Country/Region: India, South and East Asia

Nearly three years after the vicious attacks by Hindu radicals in Orissa left dozens of Christians dead and thousands injured, there has been just one conviction for murder, with thousands of complaints disregarded by the authorities.

Christian-shop-Burnt_4X3.jpg
Christian villages in Kandhamal were destroyed by Hindu extremists

A devastating report by a Christian journalist and human rights activist about the Indian authorities' investigations into the mass violence in Kandhamal between August and October 2008 exposes how justice has eluded the Christian victims.

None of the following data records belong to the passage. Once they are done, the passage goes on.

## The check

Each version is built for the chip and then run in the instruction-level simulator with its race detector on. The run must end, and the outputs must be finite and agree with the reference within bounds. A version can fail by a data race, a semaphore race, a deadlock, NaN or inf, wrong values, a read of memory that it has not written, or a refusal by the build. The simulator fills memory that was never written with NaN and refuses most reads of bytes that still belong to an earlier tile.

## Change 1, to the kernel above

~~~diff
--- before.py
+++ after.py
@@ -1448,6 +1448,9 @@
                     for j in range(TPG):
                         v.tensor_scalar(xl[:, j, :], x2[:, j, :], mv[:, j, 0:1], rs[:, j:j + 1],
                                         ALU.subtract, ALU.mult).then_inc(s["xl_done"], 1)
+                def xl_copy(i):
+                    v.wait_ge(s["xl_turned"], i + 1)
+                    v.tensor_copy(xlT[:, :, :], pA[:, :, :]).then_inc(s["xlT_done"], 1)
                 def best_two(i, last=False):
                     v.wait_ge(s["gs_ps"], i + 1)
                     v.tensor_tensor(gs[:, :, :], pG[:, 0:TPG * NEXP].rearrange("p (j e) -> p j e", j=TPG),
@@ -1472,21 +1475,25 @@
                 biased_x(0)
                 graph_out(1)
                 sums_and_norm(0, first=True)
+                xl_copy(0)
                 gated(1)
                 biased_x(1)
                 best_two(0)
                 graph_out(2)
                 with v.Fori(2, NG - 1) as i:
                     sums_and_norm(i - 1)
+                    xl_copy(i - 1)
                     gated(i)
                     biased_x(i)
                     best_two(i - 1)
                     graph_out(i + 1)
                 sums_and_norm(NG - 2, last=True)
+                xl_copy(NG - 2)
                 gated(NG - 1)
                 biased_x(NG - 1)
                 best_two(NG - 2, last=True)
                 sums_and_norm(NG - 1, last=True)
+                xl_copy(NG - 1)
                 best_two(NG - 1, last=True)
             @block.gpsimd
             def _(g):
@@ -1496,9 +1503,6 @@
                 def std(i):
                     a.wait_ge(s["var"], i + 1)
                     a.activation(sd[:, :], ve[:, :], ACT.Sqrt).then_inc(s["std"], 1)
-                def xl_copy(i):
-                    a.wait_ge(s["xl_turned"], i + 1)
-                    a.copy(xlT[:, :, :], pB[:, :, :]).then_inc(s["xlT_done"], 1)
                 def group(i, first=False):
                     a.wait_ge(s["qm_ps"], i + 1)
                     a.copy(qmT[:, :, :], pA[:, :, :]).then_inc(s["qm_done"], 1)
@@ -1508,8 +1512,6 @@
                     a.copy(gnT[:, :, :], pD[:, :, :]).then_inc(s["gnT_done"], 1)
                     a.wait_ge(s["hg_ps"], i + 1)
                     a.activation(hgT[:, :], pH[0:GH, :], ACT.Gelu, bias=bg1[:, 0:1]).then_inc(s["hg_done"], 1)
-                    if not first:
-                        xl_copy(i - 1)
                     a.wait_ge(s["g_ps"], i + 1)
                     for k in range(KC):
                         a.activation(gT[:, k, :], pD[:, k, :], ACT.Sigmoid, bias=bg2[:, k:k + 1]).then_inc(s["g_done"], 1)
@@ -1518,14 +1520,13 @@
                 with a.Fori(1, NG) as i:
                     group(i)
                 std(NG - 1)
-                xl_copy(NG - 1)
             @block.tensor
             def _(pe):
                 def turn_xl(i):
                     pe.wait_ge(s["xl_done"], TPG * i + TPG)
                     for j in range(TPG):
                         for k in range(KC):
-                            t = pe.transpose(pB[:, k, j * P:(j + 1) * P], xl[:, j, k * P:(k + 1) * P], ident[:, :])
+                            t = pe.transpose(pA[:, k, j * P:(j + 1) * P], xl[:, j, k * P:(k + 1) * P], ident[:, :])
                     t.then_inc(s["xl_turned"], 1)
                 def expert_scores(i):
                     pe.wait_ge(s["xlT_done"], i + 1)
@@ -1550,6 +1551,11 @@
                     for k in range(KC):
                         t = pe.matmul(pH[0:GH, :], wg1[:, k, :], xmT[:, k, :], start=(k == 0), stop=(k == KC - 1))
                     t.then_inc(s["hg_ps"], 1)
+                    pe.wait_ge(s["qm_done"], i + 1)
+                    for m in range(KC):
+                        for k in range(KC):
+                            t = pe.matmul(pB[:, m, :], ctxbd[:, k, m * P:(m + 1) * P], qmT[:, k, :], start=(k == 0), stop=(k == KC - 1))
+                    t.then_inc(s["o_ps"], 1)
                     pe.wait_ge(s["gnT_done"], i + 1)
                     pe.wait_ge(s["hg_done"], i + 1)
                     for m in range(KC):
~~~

The Orissa State government acknowledges 52 deaths - of whom 38 were Christians - in Kandhamal during that period and the earlier violence at the end of 2007. But the report says:

There has been no attempt by the Directorate of Prosecutions or by the police to upgrade cases where victims died of their injuries not on the spot, but in hospital, refugee camps or other places... This has prevented a large number of cases from being recorded as murder.

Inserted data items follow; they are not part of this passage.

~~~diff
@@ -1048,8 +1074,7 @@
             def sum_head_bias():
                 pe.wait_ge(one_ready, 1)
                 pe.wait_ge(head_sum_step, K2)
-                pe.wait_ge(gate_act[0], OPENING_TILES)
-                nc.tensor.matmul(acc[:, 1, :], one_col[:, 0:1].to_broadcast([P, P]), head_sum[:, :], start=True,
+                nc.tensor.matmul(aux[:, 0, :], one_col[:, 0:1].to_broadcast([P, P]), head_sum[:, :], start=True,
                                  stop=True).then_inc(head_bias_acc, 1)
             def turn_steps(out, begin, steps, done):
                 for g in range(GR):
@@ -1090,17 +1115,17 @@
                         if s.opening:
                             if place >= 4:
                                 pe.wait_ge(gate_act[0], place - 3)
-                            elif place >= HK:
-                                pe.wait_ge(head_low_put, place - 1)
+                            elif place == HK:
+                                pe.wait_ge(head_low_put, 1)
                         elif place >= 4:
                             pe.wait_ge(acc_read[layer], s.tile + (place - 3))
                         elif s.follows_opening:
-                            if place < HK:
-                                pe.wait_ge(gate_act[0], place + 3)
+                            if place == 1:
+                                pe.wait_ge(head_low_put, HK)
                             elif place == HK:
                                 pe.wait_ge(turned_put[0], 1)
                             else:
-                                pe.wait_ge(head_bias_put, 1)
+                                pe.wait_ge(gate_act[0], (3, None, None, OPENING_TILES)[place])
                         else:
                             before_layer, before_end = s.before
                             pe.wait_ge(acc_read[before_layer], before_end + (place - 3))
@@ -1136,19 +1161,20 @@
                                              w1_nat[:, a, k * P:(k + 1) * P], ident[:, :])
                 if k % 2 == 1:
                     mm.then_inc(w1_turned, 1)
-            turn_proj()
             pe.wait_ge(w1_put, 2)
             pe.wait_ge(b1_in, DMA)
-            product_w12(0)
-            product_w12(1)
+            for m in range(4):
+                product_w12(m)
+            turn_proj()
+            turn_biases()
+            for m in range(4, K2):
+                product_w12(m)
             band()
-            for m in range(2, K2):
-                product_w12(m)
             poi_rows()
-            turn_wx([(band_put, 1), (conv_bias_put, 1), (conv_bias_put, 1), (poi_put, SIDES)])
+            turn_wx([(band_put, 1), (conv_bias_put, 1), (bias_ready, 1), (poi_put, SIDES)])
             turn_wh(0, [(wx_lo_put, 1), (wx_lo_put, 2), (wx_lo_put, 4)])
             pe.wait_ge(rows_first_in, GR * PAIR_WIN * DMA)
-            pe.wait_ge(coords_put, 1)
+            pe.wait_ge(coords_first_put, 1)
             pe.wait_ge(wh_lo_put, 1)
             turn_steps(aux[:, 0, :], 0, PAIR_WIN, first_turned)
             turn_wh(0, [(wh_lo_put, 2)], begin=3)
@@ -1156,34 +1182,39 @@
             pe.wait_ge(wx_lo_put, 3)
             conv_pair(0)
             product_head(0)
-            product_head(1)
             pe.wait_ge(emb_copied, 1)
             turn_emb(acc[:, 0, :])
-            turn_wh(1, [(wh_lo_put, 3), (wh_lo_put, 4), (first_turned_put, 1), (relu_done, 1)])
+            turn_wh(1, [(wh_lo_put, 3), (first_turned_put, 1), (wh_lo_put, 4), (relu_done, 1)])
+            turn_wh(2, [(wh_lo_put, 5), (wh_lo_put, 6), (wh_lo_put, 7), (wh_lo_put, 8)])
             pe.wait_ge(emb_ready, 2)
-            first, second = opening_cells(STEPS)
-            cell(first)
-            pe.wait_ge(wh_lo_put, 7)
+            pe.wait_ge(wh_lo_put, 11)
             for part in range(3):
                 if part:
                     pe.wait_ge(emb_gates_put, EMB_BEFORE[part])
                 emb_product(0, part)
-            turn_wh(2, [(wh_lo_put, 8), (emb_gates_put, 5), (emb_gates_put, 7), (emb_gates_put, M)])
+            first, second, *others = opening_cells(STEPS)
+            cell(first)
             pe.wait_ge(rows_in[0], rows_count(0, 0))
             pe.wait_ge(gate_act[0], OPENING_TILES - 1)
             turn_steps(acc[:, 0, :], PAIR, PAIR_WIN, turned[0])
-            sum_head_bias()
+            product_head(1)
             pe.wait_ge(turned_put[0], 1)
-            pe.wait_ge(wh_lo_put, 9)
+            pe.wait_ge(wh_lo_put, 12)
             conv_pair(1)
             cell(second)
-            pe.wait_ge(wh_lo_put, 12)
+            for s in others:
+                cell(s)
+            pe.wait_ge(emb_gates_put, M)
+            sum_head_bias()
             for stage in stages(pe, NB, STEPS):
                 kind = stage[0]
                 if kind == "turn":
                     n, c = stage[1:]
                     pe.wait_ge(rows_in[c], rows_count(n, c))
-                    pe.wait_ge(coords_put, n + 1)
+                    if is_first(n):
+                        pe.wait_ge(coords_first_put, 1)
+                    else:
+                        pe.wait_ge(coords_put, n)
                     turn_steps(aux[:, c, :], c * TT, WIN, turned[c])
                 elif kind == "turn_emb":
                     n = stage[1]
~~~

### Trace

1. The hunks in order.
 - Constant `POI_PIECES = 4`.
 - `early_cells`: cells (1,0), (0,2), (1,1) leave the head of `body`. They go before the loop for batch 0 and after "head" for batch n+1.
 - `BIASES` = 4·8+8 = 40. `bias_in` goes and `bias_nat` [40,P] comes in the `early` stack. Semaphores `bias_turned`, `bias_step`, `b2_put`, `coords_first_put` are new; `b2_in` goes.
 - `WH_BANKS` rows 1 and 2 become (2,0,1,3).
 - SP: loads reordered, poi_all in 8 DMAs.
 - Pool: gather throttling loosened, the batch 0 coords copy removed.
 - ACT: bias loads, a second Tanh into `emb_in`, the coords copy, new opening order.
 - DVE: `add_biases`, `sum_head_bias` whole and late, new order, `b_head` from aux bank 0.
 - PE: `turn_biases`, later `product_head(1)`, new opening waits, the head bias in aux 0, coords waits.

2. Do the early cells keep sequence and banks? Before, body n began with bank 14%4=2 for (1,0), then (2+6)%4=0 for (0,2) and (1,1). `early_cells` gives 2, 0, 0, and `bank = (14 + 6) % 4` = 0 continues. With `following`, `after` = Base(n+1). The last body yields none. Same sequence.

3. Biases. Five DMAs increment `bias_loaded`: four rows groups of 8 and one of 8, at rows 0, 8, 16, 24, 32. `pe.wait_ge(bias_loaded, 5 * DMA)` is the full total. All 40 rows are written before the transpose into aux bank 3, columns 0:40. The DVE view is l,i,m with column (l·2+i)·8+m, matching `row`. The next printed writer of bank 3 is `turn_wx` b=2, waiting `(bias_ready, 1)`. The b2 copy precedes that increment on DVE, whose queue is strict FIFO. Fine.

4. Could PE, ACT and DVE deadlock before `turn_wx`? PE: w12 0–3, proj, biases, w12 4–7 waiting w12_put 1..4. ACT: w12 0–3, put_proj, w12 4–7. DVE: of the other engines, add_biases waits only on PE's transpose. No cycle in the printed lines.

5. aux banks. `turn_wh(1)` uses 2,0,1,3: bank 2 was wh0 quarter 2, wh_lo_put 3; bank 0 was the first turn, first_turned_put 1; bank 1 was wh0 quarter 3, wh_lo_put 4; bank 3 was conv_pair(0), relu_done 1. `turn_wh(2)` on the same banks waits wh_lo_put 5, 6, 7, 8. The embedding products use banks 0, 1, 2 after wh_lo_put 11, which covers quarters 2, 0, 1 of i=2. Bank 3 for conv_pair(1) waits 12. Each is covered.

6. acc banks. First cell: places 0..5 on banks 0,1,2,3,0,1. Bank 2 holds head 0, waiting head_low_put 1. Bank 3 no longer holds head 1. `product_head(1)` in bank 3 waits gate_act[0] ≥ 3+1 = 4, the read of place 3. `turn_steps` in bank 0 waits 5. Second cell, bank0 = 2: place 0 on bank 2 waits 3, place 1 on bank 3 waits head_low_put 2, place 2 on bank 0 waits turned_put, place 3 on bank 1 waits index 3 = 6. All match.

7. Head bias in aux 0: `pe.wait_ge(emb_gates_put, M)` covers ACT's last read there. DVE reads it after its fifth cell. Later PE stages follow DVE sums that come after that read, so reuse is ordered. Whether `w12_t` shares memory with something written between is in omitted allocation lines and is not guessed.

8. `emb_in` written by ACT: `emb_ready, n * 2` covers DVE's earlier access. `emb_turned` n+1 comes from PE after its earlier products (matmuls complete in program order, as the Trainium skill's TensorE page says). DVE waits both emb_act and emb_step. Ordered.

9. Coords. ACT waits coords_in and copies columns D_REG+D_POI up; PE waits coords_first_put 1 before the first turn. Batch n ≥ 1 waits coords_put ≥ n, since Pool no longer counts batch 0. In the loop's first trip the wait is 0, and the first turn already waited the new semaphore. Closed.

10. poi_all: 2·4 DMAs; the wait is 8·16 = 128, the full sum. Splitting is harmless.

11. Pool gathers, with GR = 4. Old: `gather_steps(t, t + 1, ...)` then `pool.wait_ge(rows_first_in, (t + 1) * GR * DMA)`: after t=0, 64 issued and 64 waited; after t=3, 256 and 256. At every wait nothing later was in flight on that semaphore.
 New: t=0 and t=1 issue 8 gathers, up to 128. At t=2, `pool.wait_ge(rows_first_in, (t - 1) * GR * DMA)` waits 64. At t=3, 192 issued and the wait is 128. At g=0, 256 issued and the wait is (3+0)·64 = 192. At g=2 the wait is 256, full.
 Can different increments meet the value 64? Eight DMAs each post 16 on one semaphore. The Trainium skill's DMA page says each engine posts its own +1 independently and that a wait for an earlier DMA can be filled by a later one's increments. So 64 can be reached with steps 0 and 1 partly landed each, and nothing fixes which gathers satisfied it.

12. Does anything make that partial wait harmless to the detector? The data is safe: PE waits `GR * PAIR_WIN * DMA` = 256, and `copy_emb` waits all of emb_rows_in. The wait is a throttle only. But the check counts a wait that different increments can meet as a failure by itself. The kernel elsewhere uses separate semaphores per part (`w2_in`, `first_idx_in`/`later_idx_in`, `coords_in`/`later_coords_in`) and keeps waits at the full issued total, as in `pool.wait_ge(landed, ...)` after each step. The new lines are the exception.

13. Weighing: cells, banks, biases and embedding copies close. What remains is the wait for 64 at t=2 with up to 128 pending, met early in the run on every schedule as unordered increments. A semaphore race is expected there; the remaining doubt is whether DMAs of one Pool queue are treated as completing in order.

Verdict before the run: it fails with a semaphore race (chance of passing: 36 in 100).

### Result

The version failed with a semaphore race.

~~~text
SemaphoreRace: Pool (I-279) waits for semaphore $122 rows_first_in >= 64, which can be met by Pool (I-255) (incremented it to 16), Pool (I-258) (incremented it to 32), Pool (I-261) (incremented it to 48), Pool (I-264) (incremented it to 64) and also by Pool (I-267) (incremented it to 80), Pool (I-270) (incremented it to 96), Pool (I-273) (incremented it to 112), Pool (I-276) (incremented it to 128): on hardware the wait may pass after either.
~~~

Church activists list 91 murder cases, which includes the 38 Christians who died at the scene, plus 41 who later died of injuries sustained in the violence and 12 who died in police action.

In 20 cases brought to date, there has been just one conviction for murder.

Mass violence and vandalism

Around 18,000 people were injured in the attacks and 6,000 houses and 296 churches and smaller places of Christian worship were burnt in 400 villages. Over 56,000 people were displaced, and over 10,000 are yet to return home. Around 1,000 have been warned that they can come back only if they convert to Hinduism.

After the attacks subsided in October 2008, 3,232 criminal complaints relating to murder, abduction, violence and arson were filed. Of these, 1,541 are acknowledged by Kandhamal district police, but only 828 were converted to First Information Reports (FIR), which mark the beginning of further investigation and the case being brought for trial.

Only 327 cases have reached the courts, resulting in 169 acquittals and 86 convictions, but not for the most serious crimes mentioned in the FIRs, rather for comparatively minor ones meriting prison terms of just two or three years; 90 cases are still being tried.

A total of 1,597 suspects have been acquitted; this does not include the thousands who could not be arrested and therefore could not be brought to trial.

Statements from jurists who have seen the case records reveal "grave lapses" on the part of the Investigating Officer, Public Prosecutor and the Trial Judge. These include the failure to obtain statements from eye witnesses and not properly cross-examining or questioning hostile witnesses. They said that in several judgements the trial judge had sufficient material showing the participation and identification of the accused persons in an unlawful assembly, "the object of which was to cause inter alia homicidal death of the victims".

Christians who were affected by the violence in Orissa are still picking up the pieces of their shattered lives, and Barnabas Aid is continuing to support them through a variety of home rebuilding, vocational training and business start-up projects.